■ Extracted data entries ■

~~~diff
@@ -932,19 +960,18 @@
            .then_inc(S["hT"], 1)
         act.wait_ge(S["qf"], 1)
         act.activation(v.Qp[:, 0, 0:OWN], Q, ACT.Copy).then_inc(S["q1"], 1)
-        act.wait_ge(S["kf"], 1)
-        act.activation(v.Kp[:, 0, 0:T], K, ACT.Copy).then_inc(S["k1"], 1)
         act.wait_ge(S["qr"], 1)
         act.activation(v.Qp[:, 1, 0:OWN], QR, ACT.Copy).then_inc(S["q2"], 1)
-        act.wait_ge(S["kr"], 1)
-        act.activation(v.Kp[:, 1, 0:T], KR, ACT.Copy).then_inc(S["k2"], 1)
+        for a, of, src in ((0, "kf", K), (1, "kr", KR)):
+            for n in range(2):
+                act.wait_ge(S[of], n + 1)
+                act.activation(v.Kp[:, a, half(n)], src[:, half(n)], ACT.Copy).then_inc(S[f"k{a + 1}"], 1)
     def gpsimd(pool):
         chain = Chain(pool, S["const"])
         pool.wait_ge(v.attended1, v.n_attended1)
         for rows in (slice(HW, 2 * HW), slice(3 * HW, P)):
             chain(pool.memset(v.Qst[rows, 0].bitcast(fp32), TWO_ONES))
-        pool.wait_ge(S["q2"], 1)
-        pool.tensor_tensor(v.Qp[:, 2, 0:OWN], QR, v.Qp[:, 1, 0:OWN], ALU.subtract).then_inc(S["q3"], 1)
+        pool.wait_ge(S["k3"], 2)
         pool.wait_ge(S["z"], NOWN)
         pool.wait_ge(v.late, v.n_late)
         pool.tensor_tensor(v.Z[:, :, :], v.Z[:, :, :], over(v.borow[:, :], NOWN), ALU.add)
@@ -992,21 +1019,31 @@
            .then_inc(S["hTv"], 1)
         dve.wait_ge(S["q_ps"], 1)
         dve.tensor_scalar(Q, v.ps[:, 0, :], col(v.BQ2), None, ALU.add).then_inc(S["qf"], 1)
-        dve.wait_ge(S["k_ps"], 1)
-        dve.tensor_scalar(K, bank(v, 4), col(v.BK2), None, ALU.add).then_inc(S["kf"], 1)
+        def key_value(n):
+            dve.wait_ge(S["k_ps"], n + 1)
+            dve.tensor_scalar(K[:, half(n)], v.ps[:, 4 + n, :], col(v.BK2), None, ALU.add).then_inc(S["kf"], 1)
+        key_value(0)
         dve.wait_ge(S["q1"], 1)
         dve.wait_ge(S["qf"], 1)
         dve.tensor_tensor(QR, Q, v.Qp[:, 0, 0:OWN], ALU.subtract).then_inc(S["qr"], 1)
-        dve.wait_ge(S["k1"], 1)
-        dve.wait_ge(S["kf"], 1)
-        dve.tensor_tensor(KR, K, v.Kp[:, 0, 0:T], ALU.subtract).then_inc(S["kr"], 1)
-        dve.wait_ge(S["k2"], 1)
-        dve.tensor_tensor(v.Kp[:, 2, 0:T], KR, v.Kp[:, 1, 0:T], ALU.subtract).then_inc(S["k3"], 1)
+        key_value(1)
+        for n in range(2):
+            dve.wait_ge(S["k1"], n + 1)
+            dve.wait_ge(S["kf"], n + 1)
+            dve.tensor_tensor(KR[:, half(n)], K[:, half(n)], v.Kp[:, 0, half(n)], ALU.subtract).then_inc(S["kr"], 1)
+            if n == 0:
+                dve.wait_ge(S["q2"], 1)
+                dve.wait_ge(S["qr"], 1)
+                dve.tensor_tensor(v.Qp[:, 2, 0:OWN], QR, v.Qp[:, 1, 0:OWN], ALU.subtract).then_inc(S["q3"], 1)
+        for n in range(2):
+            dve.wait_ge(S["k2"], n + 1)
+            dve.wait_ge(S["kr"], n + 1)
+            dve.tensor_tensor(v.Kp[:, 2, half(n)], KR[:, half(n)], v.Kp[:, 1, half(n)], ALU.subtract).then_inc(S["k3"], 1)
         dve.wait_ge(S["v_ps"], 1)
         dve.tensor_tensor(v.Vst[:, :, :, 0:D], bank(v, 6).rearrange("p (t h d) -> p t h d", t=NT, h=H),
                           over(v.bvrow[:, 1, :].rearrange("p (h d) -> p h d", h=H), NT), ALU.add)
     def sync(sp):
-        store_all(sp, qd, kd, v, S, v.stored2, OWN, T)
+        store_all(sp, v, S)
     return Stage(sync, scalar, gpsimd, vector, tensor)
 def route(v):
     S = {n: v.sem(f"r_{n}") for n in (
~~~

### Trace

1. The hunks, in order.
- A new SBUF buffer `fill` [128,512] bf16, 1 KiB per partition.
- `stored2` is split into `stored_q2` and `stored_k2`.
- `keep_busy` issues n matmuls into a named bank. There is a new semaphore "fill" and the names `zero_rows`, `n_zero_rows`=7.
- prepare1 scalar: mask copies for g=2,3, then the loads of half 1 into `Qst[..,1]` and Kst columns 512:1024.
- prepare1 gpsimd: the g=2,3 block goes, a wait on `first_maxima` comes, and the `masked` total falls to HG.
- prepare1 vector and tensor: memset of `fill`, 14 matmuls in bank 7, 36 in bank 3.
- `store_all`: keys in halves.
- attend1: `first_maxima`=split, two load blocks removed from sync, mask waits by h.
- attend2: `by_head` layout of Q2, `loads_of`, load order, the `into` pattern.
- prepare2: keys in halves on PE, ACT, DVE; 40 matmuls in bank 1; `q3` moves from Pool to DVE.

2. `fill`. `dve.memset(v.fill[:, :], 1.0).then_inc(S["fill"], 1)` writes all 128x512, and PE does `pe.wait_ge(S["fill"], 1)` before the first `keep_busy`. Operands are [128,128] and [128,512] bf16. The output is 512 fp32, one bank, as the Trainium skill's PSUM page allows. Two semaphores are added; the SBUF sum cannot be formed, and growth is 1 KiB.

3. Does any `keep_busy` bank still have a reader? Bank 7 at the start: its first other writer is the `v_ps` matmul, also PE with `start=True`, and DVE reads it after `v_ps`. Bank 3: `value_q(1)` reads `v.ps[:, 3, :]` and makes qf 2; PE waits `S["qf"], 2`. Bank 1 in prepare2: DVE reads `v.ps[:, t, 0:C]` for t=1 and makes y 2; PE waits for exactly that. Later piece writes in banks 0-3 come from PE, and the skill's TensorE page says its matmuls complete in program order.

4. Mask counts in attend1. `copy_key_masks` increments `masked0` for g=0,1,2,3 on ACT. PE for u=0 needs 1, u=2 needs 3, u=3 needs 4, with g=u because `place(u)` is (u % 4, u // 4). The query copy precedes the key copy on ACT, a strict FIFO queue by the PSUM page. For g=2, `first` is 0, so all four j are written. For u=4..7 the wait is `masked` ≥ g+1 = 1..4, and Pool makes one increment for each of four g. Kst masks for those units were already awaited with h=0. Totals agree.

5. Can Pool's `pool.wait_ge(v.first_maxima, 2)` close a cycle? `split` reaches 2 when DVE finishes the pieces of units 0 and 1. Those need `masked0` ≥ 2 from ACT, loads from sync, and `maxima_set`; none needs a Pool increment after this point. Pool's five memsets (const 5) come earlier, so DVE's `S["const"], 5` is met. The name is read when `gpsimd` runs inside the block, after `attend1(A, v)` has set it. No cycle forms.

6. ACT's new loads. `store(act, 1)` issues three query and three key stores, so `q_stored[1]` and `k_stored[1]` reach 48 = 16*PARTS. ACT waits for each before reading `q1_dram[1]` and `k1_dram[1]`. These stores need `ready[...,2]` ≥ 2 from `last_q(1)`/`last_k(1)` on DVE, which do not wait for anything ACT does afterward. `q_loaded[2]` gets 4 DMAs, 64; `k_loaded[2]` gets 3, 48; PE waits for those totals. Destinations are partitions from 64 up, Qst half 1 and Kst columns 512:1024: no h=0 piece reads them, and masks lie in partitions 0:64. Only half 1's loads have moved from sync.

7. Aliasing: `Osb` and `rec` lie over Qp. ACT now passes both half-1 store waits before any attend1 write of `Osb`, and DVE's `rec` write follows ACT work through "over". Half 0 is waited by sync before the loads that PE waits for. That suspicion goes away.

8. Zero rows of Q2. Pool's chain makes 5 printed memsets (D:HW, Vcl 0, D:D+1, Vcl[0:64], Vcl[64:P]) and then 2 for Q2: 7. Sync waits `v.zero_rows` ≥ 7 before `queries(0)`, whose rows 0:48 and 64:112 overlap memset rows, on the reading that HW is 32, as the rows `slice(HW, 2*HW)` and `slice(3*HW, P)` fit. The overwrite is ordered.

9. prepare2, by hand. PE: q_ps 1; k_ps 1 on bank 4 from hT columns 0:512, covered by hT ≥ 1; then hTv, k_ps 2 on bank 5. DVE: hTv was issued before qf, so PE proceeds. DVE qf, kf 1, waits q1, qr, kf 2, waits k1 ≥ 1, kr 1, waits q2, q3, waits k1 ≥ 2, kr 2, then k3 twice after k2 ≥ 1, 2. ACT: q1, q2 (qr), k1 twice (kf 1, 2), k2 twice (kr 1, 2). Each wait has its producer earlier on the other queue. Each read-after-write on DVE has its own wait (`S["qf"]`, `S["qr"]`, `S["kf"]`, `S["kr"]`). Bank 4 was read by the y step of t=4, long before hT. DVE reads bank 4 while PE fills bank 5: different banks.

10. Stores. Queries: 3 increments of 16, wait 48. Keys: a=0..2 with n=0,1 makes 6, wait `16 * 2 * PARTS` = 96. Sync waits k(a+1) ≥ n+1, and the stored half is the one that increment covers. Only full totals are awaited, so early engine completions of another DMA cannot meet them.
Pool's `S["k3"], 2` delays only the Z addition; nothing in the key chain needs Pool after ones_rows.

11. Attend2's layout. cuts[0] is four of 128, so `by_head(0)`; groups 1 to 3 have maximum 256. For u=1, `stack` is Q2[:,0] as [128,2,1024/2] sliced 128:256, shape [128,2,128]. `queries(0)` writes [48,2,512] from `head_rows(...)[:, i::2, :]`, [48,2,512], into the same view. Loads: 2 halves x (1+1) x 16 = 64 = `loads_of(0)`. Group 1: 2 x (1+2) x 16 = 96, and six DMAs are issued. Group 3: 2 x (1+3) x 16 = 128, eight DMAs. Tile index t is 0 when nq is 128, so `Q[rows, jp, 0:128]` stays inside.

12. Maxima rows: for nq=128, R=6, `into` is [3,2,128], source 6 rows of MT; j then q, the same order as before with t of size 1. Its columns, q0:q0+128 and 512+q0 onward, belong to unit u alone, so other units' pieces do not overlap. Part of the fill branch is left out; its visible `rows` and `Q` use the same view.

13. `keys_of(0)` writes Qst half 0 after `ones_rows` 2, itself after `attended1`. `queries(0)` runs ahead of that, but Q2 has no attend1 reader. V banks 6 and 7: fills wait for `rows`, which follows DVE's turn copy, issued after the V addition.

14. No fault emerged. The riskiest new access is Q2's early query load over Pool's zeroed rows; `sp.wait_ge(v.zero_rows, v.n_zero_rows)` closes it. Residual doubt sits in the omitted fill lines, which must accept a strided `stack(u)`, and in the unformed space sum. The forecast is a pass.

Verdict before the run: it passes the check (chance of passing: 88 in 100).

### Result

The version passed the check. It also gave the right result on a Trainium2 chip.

■ Task to complete ■
Could you restate, word for word, the lines above from the one with "- prepare2: keys" to the one with "growth is 1 KiB.", both included?

■ Finished exercise ■
- prepare2: keys in halves on PE, ACT, DVE; 40 matmuls in bank 1; `q3` moves from Pool to DVE.

2. `fill`. `dve.memset(v.fill[:, :], 1.0).then_inc(S["fill"], 1)` writes all 128x512, and PE does `pe.wait_ge(S["fill"], 1)` before the first `keep_busy`. Operands are [128,128] and [128,512] bf16. The output is 512 fp32, one bank, as the Trainium skill's PSUM page allows. Two semaphores are added; the SBUF sum cannot be formed, and growth is 1 KiB.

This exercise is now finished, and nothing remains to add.